Eduardo Galeano (uno dei più grandi scrittori latinoamericani, n.d.t.), che a quell’epoca già frugava tra le notizie, scrisse: “Gli invasori erano parassiti e boia, giovani milionari, veterani di mille crimini. Nessuno si assume la responsabilità di Playa Giròn né di nulla, tutti facevano i cuochi nella spedizione. Ramón Calviño, celebre torturatore dei tempi di Batista, soffre di un’amnesia totale davanti alle donne da lui colpite e prese a calci e violentate, che lo riconoscono e lo insultano. Il padre Ismael de Lugo, cappellano della brigata d’assalto, cerca riparo sotto il manto della Vergine. Aveva combattuto dalla parte di Franco nella Guerra Civile spagnola, e adesso ha invaso Cuba perché la Vergine non soffra più contemplando tanto comunismo.”.

 

Lyman Kirkpatrick, ispettore generale della CIA, preparò una valutazione dei fatti in 150 pagine impietose e involontariamente ironiche. Nell’ottobre 1961 rimproverò l’Agenzia perché era passata dall’organizzare guerriglie clandestine ad intraprendere un’operazione militare aperta, non senza prima preoccuparsi per le spese dell’invasione: il bilancio iniziale di 4,4 milioni di dollari finì in un investimento di 46 milioni. Egli si lagnò delle sue spie per aver fallito “nel raccogliere informazioni adeguate sulle forze del regime di Castro e la vera portata dell’opposizione e sbagliarono a valutare correttamente le informazioni disponibili”.

 

Nei grandi annali della politica estera degli Stati Uniti non vi è alcun fiasco più completo, alcun fallimento più totale del tentativo della CIA di invadere Cuba. Lo storico Arthur Schlesinger, consigliere del presidente John Kennedy, lo chiamò “il fallimento perfetto” e riconobbe anche che “Cuba non è un problema di politica estera per gli Stati Uniti, è un problema di politica interna”.

 

Sono passati 60 anni da quei fatti e continuano le minacce, le cospirazioni, le spie, i venduti, i mercenari, la danza dei milioni, le verità a metà, le menzogne complete, il bianco e il nero, i blocchi e la retorica anticomunista, e anche la piccola storia e la Grande Storia.

 

E’ passato molto tempo da quando un ragazzo di nome Silvio e cognome Rodrìguez decise di salire su una barca che portava il nome di Playa Giròn, e là compose una delle sue canzoni più commoventi (1), che parla tra le righe dell’eroismo dell’aprile 1961 ed esplicitamente degli eroi della quotidianità dura e invisibile in un paese che è stato per troppo tempo ostaggio degli affari interni di una politica imperiale: “Compagni storici, tenendo conto di quanto implacabile debba essere la verità, vorrei chiedere – ne ho proprio bisogno – cosa dovrei dire, quali frontiere dovrei rispettare? Se qualcuno ruba del cibo e poi dà la vita, che fare? Fino a dove dobbiamo praticare le verità? Fino a dove sappiamo? Che scrivano, allora la storia, la loro storia, gli uomini del ‘Playa Giròn’”.
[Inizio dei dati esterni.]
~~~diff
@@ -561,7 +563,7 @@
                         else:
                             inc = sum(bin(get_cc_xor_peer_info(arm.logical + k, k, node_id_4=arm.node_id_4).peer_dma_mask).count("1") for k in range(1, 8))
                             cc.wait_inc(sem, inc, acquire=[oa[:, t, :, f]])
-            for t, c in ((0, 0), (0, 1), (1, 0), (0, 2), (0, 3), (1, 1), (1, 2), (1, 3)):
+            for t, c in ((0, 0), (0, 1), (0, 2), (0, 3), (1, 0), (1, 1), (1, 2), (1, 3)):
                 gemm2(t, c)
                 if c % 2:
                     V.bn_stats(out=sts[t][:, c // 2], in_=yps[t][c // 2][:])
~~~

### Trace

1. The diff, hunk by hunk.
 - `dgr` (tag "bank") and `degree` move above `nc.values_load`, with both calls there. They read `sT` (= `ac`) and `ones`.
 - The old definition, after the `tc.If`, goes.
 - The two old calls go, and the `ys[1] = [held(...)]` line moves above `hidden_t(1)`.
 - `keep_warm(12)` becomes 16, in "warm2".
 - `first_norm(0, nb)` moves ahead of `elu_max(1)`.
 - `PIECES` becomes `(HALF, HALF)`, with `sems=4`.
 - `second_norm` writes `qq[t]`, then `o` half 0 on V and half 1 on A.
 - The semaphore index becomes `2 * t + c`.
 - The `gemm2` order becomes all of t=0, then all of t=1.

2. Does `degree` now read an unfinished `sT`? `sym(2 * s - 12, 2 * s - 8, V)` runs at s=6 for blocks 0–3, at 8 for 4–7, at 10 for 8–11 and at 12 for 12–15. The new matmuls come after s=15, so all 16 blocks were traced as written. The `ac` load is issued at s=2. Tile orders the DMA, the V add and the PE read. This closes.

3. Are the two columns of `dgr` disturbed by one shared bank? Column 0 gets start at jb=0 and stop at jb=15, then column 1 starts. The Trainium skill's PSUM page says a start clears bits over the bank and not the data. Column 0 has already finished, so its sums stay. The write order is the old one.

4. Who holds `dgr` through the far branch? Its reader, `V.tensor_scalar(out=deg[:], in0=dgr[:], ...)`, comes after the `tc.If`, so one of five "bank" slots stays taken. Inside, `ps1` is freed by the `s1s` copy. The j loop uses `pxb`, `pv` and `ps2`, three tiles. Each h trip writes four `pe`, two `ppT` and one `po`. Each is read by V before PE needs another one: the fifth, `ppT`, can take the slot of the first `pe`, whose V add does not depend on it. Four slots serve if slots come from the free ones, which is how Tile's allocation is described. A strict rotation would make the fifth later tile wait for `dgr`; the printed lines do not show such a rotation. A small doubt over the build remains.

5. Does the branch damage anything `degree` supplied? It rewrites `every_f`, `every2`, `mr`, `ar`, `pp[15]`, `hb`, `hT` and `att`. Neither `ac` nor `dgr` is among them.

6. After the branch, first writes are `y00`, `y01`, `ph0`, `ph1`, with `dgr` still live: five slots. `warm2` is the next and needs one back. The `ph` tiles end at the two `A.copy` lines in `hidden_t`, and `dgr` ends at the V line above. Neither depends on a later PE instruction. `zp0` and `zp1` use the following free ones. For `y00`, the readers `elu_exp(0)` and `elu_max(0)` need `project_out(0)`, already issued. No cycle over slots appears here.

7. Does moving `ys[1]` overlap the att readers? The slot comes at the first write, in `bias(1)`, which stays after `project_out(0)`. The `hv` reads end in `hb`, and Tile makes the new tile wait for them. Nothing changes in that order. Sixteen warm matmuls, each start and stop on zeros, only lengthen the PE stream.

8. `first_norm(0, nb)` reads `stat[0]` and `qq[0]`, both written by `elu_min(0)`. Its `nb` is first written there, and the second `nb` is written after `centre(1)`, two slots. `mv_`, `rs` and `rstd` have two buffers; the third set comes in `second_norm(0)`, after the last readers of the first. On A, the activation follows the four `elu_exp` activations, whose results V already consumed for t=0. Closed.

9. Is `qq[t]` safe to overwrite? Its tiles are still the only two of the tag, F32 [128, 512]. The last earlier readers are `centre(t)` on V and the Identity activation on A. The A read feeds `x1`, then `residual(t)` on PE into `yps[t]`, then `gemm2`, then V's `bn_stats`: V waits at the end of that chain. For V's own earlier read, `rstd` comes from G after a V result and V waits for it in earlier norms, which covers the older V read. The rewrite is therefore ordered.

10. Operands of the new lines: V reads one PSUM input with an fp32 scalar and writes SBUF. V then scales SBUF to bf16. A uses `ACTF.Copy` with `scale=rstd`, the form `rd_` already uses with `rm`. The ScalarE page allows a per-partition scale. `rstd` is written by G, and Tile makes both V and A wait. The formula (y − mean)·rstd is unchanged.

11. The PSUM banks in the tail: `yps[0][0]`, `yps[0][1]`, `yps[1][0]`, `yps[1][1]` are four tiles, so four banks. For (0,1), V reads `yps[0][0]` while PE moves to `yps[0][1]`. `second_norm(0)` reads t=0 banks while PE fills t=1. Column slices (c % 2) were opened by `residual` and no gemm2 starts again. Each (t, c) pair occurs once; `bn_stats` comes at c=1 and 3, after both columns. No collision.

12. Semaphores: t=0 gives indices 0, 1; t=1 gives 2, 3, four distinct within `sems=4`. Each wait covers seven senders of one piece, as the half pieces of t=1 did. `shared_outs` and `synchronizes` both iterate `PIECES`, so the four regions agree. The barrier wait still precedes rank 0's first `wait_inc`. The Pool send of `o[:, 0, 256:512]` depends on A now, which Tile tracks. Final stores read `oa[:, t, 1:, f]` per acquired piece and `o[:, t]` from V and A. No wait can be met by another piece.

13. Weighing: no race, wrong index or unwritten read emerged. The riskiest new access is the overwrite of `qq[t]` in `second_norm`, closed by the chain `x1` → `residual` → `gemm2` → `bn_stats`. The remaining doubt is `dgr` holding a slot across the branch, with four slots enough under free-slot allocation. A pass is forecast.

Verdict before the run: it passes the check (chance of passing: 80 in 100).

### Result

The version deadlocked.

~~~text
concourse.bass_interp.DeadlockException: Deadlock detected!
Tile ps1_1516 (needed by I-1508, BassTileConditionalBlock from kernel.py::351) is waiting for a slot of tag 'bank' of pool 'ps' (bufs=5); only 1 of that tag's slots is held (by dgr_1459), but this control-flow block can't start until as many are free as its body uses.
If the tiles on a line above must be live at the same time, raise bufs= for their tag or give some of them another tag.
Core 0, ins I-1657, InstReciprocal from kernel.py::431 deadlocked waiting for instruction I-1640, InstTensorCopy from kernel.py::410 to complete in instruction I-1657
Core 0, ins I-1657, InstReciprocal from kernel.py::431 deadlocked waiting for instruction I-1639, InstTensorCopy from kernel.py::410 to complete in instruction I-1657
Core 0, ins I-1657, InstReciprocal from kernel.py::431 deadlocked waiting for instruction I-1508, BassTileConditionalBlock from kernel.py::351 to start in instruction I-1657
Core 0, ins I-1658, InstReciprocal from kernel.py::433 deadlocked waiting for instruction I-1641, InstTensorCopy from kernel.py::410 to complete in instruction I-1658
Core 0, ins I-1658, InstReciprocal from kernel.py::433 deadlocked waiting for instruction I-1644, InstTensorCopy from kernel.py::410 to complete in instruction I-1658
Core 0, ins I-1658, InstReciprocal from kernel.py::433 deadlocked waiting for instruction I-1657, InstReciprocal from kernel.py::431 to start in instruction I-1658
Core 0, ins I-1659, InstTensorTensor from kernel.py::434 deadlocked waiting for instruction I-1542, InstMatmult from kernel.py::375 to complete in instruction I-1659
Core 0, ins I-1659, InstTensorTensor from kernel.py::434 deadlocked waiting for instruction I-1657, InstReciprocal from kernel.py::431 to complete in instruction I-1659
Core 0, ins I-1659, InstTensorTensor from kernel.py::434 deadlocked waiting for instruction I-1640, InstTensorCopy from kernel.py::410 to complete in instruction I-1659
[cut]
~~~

La canzone di Silvio è dedicata all’eroe (e all’eroina) puro, forte e silenzioso, quello che ha resistito a tutto ciò che è venuto dopo, quello che passa silenziosamente, quello che commette degli errori e poi si dimostra all’altezza delle circostanze, quello che ha reso possibile il fatto che la Rivoluzione cubana abbia avuto un così lungo respiro.
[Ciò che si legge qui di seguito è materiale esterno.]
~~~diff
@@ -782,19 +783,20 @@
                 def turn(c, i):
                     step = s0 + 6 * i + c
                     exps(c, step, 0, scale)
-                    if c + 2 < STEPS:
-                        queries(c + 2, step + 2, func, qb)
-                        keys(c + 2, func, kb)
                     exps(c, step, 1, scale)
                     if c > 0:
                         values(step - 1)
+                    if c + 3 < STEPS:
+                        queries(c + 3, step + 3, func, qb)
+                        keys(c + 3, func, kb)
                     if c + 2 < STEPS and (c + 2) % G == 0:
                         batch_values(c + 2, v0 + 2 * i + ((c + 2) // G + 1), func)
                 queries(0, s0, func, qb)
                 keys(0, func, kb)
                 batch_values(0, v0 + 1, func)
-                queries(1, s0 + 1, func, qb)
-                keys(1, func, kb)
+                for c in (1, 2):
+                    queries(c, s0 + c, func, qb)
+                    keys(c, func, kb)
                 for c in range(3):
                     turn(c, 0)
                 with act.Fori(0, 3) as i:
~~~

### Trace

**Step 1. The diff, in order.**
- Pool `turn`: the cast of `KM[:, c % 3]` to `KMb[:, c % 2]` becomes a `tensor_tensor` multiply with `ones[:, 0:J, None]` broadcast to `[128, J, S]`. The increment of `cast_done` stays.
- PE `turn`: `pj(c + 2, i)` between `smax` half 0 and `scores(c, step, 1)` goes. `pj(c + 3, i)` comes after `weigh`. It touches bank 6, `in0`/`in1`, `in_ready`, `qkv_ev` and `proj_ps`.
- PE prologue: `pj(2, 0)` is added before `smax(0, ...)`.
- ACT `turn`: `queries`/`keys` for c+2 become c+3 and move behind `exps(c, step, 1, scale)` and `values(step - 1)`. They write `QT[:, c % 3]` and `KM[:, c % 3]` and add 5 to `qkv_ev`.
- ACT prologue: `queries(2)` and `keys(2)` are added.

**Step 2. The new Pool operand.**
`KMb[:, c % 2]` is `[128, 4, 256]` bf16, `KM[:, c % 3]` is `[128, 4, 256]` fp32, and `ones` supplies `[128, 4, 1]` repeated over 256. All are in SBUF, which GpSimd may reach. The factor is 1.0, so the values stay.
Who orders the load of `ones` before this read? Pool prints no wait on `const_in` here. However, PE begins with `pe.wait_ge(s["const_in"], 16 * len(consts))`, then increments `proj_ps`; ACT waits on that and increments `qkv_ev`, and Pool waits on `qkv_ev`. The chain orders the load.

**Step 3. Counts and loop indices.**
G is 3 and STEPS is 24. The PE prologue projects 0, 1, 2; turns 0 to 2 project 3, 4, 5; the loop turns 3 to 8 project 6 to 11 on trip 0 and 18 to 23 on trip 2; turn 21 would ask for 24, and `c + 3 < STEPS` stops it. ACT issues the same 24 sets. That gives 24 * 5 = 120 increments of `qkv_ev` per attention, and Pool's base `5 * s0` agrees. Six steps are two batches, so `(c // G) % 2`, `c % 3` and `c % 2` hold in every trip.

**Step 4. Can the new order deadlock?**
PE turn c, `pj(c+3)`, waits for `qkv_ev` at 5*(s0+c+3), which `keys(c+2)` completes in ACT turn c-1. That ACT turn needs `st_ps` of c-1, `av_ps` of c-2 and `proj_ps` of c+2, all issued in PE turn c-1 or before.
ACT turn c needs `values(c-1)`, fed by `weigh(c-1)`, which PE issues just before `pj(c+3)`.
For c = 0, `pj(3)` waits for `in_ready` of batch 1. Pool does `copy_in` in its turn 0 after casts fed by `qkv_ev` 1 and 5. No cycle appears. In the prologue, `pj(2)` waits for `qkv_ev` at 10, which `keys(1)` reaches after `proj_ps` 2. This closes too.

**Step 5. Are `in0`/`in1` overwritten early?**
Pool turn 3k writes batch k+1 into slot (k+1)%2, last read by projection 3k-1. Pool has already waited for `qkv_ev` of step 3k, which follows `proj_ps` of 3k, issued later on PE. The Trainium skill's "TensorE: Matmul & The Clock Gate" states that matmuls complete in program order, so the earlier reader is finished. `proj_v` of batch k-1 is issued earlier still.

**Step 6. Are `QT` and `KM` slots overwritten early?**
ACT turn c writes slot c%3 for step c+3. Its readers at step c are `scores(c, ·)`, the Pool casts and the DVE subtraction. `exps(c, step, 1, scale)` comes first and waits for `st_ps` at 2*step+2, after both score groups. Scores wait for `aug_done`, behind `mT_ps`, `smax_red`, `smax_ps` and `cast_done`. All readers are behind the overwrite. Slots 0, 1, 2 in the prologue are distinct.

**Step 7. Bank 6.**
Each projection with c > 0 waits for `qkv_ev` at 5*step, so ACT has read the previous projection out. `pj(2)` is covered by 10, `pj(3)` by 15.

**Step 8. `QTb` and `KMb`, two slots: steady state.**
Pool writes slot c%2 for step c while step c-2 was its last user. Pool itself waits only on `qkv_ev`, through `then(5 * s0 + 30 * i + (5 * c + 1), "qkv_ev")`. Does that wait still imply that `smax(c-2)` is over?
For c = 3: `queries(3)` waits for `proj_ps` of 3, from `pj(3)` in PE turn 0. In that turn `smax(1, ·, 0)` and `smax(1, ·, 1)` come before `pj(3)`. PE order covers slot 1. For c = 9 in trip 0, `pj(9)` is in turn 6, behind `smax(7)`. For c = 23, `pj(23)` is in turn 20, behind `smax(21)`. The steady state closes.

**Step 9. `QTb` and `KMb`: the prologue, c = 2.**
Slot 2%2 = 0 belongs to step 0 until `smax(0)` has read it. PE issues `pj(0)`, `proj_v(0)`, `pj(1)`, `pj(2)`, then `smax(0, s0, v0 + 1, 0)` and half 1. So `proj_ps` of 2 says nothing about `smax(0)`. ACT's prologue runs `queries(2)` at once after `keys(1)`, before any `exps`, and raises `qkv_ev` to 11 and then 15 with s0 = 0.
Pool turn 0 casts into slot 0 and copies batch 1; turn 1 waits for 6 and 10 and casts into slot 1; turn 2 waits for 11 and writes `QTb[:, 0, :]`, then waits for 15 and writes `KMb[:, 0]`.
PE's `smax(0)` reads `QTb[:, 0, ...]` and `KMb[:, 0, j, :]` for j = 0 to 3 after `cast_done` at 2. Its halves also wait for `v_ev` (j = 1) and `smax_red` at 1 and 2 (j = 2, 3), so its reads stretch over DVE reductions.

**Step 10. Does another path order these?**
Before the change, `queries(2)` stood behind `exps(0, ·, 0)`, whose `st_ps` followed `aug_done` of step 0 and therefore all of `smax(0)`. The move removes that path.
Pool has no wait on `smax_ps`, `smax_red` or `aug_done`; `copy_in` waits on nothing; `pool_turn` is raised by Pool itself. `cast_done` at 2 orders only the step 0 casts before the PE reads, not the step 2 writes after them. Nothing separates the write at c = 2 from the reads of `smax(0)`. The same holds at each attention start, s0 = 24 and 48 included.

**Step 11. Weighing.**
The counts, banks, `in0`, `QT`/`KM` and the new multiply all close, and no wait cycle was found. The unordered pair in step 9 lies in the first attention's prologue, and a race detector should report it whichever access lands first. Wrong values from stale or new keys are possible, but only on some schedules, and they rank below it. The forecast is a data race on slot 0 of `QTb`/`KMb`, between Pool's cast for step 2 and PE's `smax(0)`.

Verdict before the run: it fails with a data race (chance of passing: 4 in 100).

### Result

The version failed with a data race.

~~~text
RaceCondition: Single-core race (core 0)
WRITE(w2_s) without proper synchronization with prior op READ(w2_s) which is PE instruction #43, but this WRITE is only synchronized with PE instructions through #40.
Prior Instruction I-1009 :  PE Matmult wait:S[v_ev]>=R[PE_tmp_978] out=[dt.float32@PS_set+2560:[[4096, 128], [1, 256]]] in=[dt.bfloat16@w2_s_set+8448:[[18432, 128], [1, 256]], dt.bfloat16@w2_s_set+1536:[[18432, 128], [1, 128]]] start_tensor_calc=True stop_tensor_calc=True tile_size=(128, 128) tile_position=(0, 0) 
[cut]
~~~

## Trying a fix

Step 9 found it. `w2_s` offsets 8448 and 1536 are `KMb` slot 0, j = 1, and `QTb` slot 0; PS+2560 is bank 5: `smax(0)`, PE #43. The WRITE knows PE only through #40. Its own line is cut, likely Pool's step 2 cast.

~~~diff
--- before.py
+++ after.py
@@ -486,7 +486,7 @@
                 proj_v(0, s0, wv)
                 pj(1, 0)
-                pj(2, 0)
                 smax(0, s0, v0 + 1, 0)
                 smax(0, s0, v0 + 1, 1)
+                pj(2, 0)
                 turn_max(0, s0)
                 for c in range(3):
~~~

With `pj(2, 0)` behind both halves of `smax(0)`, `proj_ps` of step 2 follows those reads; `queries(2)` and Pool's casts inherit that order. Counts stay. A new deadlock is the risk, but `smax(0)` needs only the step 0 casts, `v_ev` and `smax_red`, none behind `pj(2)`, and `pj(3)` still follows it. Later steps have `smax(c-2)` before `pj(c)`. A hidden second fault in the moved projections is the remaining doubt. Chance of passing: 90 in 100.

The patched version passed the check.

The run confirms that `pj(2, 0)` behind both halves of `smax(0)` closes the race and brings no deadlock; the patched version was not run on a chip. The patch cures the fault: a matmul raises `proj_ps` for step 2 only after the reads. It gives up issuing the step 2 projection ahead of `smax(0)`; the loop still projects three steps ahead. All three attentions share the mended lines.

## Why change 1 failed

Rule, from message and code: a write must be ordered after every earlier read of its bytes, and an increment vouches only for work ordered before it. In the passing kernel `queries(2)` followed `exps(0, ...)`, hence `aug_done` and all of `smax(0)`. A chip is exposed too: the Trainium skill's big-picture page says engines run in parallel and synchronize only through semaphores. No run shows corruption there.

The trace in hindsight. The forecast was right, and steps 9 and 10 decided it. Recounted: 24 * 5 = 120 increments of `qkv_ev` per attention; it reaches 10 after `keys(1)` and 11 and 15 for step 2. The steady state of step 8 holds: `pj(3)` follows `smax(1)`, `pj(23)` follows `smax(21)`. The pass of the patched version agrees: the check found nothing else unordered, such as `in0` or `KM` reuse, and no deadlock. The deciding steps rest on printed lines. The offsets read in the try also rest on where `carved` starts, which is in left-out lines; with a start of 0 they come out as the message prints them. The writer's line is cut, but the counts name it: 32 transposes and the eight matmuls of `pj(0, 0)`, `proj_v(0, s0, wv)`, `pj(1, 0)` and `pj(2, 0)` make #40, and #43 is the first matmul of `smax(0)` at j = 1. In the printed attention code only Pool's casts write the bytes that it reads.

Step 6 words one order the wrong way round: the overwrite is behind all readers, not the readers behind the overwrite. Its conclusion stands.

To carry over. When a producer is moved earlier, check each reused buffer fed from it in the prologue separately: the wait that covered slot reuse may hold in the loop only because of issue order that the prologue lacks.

Quelli che scrivono la storia, la loro storia, non sono supereroi ma persone che intraprendono un processo di trasformazione sociale in modo collettivo. In altro modo, altrimenti, non si capirebbe ciò che succede a Cuba, anche adesso, con code, carenze e più castigata che mai, ma con cinque vaccini contro il Covid e il Congresso del Partito Comunista il fine settimana (scorso, n.d.t.) convocato al suono di due parole: unità e continuità.

 

L’importanza di Giròn non è nella grandezza della battaglia, dei combattenti, dei fatti eroici che là hanno avuto luogo; la grande trascendenza storica di Giròn non è quello che successe, ma quello che non successe grazie a Giròn” avrebbe detto Fidel Castro a proposito dei fatti di 60 anni fa.  O, come canta Silvio, che quell’epopea si sia perpetuata si deve a quelli che scrissero, quindi, la storia, la loro storia: alle donne e agli uomini della barca-isola “Playa Giròn”.

 

Nota 1: La canzone fu composta da Silvio Rodrìguez nel viaggio che effettuò nel 1969 a bordo del motopeschereccio “Playa Giròn”,  il cui nome dà il titolo alla canzone stessa – in onore alla prima sconfitta USA in America Latina –  dedicata a quegli anonimi pescatori che lavorano duramente giorno e notte tra le intemperie dell’oceano Atlantico per portare sostentamento e divise estere al popolo cubano, con cui Silvio navigò per 4 mesi lungo le coste dell’Africa.

 

(*) Scrittrice e giornalista cubana, è vice-presidentessa dell’Unione dei Giornalisti di Cuba.

 

(traduzione di Daniela Trollio

Centro di Iniziativa Proletaria “G.Tagarelli”

 

Via Magenta 88, Sesto S.Giovanni)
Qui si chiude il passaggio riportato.